「ZEUS〈サンダースパーク〉」オープン価格(想定小売価格130円前後)(画像クリックで拡大)

 新刺激成分「ティングリング成分」を配合したチューインガム「ZEUS〈サンダースパーク〉」が大ヒットの気配を見せている。ロッテが2012年3月27日に発売した商品で、「これまでのミント系チューインガムにはない新しい刺激が受ける」と見て、全国のコンビニやスーパーなど流通の協力を得て、10万カ所以上の売り場を確保した。一般的なチューインガムの新商品は初回出荷数が200万~300万個なのに対し、この商品は約700万個を出荷したという。

 チューインガム市場は、ボトルガムが定着した2004年をピークに、その後は前年度割れが続いている。危機感を抱いたロッテが調査したところ、ガムを食べる機会が最も減少しているのは、20代男性であることが判明した。さらに20代男性をターゲットに嗜好を分析したところ、「これまでに見たことがないような新しいもの」「かっこいいもの」を直感的に手に取る傾向が強いことがわかった。「そこで従来の、品質のよさや機能性価値の訴求という手法ではなく、直感に訴えることで彼らの感性を刺激する手法に挑戦した」(同社)という。

 未体験の刺激を実現するため、同社が着目した成分の1つが「ティングリング成分」。ティングリングとは英語で“ヒリヒリ・チクチクする感覚”という意味で、舌の痛点を刺激することで刺激を感じられる新しい香料成分だ。このティングリング成分配合のソフトキャンディーを、刺激と相性のよいスペアミントをベースにバニラとメントールのアクセントを加えたガムで挟んだ3層構造に仕上げた。かんだ瞬間に力強い刺激が口の中を駆け抜け、その後にミントの爽やかさが長く続くのが特徴。パッケージもインパクトとおしゃれ感にこだわり、漆黒の空に光る激しい稲妻を大きくプリントした斬新なデザインにした。

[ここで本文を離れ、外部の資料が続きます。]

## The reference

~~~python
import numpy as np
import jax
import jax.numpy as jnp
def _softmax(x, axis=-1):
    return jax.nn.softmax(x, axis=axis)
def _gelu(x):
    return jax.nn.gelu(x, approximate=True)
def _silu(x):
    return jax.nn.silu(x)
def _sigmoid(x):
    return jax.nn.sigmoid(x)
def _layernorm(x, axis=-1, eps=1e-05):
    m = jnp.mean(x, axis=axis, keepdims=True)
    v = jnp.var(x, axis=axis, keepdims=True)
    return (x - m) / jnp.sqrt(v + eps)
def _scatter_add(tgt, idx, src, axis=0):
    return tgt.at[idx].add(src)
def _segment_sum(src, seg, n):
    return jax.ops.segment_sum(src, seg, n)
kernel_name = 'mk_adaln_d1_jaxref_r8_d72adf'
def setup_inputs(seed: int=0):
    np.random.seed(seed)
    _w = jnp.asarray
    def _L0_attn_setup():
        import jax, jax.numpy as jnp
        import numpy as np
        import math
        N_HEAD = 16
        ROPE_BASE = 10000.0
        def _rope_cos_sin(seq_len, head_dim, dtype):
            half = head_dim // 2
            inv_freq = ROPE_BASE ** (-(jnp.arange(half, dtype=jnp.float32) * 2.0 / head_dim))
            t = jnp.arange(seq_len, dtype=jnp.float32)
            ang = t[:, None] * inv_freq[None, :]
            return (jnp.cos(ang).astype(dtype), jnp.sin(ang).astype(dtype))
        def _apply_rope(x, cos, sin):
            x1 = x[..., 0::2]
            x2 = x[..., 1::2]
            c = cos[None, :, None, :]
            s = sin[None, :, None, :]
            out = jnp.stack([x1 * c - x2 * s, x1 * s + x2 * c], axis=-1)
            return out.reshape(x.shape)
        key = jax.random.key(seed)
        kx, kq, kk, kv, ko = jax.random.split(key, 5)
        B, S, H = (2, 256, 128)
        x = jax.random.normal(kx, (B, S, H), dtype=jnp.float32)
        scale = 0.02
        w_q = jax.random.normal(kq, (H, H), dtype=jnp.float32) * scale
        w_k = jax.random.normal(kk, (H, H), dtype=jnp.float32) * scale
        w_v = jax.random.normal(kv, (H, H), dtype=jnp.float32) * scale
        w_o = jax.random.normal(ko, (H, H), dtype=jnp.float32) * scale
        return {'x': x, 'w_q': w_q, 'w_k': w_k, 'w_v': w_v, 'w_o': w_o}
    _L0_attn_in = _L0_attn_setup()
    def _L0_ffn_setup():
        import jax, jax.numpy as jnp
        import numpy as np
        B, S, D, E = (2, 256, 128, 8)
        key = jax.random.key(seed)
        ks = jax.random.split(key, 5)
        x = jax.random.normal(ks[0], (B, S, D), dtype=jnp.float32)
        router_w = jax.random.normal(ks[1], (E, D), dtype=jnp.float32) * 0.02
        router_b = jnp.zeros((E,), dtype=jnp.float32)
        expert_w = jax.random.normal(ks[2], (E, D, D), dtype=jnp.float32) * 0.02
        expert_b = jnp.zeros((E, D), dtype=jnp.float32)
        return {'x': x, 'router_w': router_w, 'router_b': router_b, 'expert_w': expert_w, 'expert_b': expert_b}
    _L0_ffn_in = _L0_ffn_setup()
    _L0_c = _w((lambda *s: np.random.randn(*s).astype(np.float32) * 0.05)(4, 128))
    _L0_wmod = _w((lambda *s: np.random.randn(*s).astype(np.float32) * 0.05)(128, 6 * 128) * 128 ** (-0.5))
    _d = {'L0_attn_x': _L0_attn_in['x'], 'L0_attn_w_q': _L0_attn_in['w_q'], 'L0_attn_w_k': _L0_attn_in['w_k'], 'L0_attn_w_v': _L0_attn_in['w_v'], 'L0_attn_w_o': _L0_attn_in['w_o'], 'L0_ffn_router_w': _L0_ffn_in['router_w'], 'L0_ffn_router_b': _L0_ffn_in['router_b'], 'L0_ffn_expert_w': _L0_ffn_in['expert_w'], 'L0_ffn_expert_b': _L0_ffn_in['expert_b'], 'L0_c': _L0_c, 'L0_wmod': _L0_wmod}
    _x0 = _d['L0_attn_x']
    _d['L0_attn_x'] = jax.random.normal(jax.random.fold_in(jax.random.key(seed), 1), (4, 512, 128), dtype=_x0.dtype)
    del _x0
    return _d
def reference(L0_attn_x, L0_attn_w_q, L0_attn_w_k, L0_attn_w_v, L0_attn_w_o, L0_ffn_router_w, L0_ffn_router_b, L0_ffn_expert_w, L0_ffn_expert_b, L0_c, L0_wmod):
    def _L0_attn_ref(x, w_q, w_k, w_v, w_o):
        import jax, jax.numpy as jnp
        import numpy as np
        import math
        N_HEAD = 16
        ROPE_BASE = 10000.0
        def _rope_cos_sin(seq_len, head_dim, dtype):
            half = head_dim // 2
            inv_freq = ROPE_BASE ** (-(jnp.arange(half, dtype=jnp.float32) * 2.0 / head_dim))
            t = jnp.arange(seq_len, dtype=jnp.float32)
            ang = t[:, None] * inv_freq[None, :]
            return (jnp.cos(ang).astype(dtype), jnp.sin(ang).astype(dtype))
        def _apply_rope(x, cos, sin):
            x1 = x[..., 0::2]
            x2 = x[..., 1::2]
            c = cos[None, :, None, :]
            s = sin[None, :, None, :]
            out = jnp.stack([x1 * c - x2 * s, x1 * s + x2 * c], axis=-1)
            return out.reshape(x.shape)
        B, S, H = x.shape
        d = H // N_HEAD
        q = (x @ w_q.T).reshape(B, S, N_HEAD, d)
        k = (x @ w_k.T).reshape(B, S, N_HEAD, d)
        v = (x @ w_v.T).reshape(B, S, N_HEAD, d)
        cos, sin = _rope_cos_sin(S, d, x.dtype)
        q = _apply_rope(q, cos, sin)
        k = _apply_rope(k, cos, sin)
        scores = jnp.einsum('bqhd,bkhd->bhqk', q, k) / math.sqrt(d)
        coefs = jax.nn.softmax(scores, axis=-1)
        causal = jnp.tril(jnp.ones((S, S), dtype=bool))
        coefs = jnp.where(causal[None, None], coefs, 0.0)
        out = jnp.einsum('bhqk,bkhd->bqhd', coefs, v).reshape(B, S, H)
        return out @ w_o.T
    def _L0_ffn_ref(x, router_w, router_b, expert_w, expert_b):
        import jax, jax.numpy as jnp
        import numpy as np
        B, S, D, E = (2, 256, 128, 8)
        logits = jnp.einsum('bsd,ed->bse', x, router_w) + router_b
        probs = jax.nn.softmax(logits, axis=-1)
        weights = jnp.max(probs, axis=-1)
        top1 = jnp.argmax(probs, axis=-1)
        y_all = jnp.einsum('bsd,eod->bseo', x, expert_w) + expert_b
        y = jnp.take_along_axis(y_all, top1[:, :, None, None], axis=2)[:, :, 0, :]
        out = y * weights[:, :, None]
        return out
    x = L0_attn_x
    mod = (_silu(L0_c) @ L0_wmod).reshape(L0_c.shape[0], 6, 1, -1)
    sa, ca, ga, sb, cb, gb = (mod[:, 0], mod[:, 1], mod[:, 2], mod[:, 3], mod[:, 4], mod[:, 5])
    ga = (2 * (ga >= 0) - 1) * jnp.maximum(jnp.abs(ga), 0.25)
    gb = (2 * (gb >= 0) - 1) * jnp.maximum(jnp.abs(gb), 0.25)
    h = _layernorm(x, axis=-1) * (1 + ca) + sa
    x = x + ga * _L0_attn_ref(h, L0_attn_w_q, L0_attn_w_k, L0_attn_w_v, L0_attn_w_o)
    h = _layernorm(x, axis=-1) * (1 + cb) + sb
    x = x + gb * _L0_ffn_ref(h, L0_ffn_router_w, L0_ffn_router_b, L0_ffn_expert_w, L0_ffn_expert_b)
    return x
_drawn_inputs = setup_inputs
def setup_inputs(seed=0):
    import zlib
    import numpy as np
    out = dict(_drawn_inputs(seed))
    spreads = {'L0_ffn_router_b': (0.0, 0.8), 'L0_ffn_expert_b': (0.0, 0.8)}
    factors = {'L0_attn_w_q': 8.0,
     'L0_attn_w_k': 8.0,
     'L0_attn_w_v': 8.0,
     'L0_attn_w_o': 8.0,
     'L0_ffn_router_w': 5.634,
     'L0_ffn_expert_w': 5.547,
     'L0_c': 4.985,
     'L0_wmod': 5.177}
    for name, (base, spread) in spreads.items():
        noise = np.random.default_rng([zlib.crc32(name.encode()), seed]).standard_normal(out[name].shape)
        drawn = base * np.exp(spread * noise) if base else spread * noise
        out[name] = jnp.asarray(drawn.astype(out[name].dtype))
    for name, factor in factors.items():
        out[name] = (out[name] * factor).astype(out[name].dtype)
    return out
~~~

 ターゲットである20代男性が「かっこいい」と思う、とがった感性の商品にすると、万人向けではなくなるという危惧もあり、「ガムであることが分かりにくい」という意見もあったという。「当初のコンセプトやターゲットをぶらさず進めたことと、新たな刺激の基準を提示できたことが、ヒットにつながったのでは。これまでのガムの刺激では満足できず、ガムから離れていた層も購入しているようだ」(同社)。購入者からは「明らかにこれまでのガムとは違う」という感想が多い。好評につき同社では、強い冷涼感が感じられるようにメントールとクーリング成分を配合した第2弾「スノーストーム」を4月に発売。こちらも好調だという。